ART | CRITIQUE

Armand Jalut

PEmmanuel Posnic
@12 Jan 2008

Les toiles du jeune peintre Armand Jalut forment un univers particulier, riche de ses formes et de ses personnages, entier dans ses couleurs et ses excès, pataud par moment dans sa réalisation: les images s’entrechoquent dans les entrelacs d’une vision hallucinatoire, elles se frottent au réel pour mieux le saborder.

C’est Armand Jalut qui ouvre la saison chez Michel Rein. De la peinture, de quoi surprendre les habitués des lieux, de quoi détonner dans un paysage plutôt voué ici à l’installation ou à la vidéo.
Plus surprenant encore: Jalut est un jeune peintre sorti il y a deux ans de l’École des Beaux-arts de Lyon et qui fait là sa première exposition personnelle. Un coup de pouce salutaire pour un jeune homme qui découvre la peinture à la fin de son cycle d’étude après être passé par la vidéo.

Ce n’est pas pour rien d’ailleurs si sa peinture de tendance figurative se dispense de la préciosité du médium.

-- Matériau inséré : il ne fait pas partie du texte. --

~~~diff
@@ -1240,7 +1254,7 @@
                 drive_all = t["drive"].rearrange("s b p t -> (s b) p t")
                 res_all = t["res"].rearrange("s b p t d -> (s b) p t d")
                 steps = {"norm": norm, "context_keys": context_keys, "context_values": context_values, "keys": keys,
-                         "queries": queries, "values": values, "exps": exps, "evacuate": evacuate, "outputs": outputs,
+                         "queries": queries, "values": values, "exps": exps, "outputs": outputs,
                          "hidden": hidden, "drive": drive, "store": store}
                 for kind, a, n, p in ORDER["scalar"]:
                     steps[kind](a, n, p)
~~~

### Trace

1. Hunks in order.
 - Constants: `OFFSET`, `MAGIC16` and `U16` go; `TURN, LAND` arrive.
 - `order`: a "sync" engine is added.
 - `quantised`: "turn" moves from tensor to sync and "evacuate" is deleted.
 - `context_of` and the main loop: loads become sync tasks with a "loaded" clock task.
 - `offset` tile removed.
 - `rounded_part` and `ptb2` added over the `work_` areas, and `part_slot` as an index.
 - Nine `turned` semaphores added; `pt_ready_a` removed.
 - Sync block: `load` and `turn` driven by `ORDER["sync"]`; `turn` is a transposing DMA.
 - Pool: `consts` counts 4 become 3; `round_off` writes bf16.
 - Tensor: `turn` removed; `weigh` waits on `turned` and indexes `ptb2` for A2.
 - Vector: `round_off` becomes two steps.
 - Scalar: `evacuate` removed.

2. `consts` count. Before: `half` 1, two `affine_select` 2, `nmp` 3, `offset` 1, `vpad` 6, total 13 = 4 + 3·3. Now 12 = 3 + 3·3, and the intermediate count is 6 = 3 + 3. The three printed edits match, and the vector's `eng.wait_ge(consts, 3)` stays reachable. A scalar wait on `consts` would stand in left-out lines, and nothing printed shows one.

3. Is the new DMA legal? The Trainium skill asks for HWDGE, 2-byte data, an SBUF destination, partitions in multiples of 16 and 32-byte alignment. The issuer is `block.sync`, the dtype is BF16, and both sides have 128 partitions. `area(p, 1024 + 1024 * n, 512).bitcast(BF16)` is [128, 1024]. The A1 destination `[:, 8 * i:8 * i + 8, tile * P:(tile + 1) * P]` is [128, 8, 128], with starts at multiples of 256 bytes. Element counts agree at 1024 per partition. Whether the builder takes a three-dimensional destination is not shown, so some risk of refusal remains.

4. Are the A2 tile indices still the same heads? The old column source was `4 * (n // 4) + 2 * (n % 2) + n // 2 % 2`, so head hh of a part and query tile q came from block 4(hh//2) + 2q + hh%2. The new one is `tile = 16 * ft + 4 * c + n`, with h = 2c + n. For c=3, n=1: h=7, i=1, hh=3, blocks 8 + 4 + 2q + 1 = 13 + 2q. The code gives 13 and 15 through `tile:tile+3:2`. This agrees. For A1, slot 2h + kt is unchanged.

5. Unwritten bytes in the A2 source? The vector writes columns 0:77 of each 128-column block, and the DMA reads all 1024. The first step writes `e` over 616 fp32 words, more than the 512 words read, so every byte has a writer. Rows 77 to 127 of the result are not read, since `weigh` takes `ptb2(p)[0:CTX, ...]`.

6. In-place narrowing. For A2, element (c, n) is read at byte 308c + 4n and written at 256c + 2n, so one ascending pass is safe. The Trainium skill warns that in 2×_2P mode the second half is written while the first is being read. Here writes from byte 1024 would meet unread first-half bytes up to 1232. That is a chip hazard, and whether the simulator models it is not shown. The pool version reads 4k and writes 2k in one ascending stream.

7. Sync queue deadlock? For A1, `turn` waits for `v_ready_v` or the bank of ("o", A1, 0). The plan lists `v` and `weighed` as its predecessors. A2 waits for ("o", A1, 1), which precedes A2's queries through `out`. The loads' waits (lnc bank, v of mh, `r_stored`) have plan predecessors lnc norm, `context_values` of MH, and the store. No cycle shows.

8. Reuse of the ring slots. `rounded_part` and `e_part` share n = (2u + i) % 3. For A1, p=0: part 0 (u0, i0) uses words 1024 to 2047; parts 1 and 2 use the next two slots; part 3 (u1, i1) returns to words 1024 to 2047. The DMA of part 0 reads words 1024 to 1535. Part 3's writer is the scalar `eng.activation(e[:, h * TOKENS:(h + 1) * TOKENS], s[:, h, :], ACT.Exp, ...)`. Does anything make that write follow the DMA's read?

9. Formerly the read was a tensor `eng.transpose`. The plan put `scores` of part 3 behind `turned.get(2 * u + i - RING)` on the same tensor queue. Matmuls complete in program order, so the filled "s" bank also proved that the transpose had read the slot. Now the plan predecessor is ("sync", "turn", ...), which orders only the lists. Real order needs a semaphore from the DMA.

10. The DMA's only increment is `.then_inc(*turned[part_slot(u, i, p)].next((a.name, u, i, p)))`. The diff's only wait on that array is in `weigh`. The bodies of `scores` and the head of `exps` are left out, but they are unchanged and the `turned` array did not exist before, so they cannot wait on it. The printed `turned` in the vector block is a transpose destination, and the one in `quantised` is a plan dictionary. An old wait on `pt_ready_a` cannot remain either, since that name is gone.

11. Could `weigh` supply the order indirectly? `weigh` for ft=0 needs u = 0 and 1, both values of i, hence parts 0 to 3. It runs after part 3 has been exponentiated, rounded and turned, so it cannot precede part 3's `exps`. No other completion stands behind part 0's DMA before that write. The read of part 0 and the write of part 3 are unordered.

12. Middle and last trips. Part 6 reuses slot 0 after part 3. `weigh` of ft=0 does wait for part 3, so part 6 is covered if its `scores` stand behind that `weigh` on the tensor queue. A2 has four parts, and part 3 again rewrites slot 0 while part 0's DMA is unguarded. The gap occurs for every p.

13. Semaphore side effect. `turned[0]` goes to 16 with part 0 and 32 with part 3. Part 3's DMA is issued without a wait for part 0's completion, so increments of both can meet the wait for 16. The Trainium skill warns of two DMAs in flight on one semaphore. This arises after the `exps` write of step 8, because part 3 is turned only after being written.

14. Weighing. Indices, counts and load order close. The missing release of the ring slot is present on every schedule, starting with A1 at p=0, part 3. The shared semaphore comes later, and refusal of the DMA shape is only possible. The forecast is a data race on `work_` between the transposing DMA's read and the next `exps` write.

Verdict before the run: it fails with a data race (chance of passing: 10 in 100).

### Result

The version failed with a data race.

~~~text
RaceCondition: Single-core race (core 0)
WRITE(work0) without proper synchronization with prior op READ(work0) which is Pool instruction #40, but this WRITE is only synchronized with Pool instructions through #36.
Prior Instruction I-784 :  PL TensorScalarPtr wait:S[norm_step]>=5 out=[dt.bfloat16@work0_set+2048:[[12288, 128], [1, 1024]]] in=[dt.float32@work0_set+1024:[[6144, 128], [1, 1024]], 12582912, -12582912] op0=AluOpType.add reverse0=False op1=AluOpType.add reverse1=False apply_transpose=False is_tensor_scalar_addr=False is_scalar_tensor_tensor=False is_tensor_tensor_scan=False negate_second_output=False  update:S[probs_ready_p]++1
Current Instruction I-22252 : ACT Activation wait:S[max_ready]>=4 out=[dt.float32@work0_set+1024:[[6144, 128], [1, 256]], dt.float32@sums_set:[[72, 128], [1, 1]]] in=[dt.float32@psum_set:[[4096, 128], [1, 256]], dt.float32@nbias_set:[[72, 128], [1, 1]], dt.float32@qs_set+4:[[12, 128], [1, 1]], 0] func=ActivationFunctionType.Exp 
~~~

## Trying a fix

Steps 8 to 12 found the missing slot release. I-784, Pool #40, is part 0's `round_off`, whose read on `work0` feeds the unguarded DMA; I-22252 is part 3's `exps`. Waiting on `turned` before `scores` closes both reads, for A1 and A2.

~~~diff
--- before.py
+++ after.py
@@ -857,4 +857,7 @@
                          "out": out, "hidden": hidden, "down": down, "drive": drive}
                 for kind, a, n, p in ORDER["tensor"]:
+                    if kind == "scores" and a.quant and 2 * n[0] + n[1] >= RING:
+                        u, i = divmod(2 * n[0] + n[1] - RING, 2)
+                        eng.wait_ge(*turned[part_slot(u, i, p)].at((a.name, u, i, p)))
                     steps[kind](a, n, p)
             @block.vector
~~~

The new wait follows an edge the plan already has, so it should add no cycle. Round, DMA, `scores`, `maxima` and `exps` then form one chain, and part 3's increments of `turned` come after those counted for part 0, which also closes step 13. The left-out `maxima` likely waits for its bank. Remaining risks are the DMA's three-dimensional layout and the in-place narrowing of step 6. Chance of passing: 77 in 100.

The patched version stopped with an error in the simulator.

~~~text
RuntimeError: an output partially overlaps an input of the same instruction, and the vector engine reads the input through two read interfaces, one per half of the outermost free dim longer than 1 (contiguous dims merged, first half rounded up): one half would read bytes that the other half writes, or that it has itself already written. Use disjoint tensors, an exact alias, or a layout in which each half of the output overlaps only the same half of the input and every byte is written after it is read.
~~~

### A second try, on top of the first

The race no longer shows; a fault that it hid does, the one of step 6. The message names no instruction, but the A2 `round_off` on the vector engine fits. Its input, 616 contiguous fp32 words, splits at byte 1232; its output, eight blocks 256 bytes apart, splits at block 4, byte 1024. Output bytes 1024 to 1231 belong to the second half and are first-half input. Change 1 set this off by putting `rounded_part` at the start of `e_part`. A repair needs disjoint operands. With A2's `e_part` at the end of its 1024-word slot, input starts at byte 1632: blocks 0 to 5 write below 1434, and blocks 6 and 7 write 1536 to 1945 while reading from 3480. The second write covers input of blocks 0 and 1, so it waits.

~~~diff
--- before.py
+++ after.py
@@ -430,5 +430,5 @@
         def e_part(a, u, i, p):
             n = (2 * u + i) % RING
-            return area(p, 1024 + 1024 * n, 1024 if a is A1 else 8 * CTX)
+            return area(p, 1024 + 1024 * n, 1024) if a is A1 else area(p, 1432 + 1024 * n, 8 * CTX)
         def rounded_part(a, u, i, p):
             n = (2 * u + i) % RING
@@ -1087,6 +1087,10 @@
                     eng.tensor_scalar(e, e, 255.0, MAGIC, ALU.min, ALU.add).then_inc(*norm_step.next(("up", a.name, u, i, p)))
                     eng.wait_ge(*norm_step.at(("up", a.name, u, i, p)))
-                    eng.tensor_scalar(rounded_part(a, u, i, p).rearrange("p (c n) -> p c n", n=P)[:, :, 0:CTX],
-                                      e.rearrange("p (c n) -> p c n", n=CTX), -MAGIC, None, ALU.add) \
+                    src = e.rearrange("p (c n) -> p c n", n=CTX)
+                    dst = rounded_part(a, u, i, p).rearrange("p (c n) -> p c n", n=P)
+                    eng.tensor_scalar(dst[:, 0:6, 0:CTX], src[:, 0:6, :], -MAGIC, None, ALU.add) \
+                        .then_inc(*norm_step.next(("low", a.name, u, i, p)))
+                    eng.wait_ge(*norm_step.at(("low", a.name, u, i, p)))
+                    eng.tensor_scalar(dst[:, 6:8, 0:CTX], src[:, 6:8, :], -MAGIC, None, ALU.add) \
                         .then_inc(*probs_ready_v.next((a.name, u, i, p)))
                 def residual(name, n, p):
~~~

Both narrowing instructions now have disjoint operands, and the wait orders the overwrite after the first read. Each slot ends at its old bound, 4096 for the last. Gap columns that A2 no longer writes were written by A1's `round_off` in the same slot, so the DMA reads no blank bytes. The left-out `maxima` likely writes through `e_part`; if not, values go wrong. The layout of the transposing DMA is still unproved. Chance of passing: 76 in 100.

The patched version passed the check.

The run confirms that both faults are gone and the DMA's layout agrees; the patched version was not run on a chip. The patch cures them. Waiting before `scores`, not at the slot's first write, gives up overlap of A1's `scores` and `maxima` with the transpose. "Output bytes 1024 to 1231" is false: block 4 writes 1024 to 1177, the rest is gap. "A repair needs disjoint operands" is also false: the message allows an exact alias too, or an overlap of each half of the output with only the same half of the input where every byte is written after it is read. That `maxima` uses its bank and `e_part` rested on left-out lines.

Elle se nourrit d’influence diverse, Jeff Wall ou Jim Shaw et, d’une certaine manière, de Manet également (notamment dans l’enchevêtrement des plans que le maître impressionniste avait initié avec le Balcon ou le Bar aux Folies-Bergère), mais aussi les films de série b, les scènes d’horreur et le vocabulaire du kitsch.

Dans Les Yeux, trois personnages un verre à la main partagent l’espace avec une bête immonde aux yeux tout à la fois menaçant et implorant.
Dans Le Géant aux bulles, c’est un homme ventripotent qui d’un air suffisant observe deux hommes, l’un s’apprêtant à se boucher le nez et l’autre fabriquant des bulles de savon. Les tableaux de Jalut alignent des récits disloqués, des saynètes potentiellement inquiétantes sans jamais se départir d’un second degré aussi potache qu’il peut être calculé.

Les pantins de son bestiaire ont la saveur de l’étrange et certaines des situations, que l’on aurait dit bricolées depuis un coffre à jouet, exercent sur l’œil une fascination curieuse et interdite. Le garçon d’un bras plus grand que l’autre laisse poindre son malaise persistant alors même que la cocasserie de la scène nous oblige à sourire. Et ce bloc de matière filandreuse, mi-coton mi-chewing-gum sur lequel Le Duc des ombres vient poser son bras de peintre, n’est-il pas une invitation, une évidente attraction pour pénétrer le tableau lui-même et faire face à la croupe du cheval que Jalut décrit comme «érotique et menaçante» ?

Le tableau chez Armand Jalut renferme un mystère, même plusieurs à la fois. Ces énigmes ouvrent la voie à d’autres possibles, à une aire où la narration n’a plus prise, là où chaque spectateur interprète selon ses propres mirages. Une jolie et douce perversion donc, une fantasmagorie de l’intime pour un jeu de tiroirs que le grand Magritte n’aurait probablement pas renié.

Traducciòn española : Patricia Avena

Armand Jalut
— Duc des ombres, 2006. Huile sur toile. 170 x 170 cm.
— Un bras plus grand que l’autre, 2006. Huile sur toile. 195 x 130 cm.
— Les Trous dans le mur, 2006. Huile sur toile. 162 x 130 cm.
— Les Yeux, 2006. Huile sur toile. 160 x 160 cm.
— Les Briques, 2006. Huile sur toile. 195 x 130 cm.
— Le Géant aux bulles, 2006. Huile sur toile. 130 x 162 cm.
— Le Van aux limaces, 2006. Huile sur toile. 110 x 135 cm.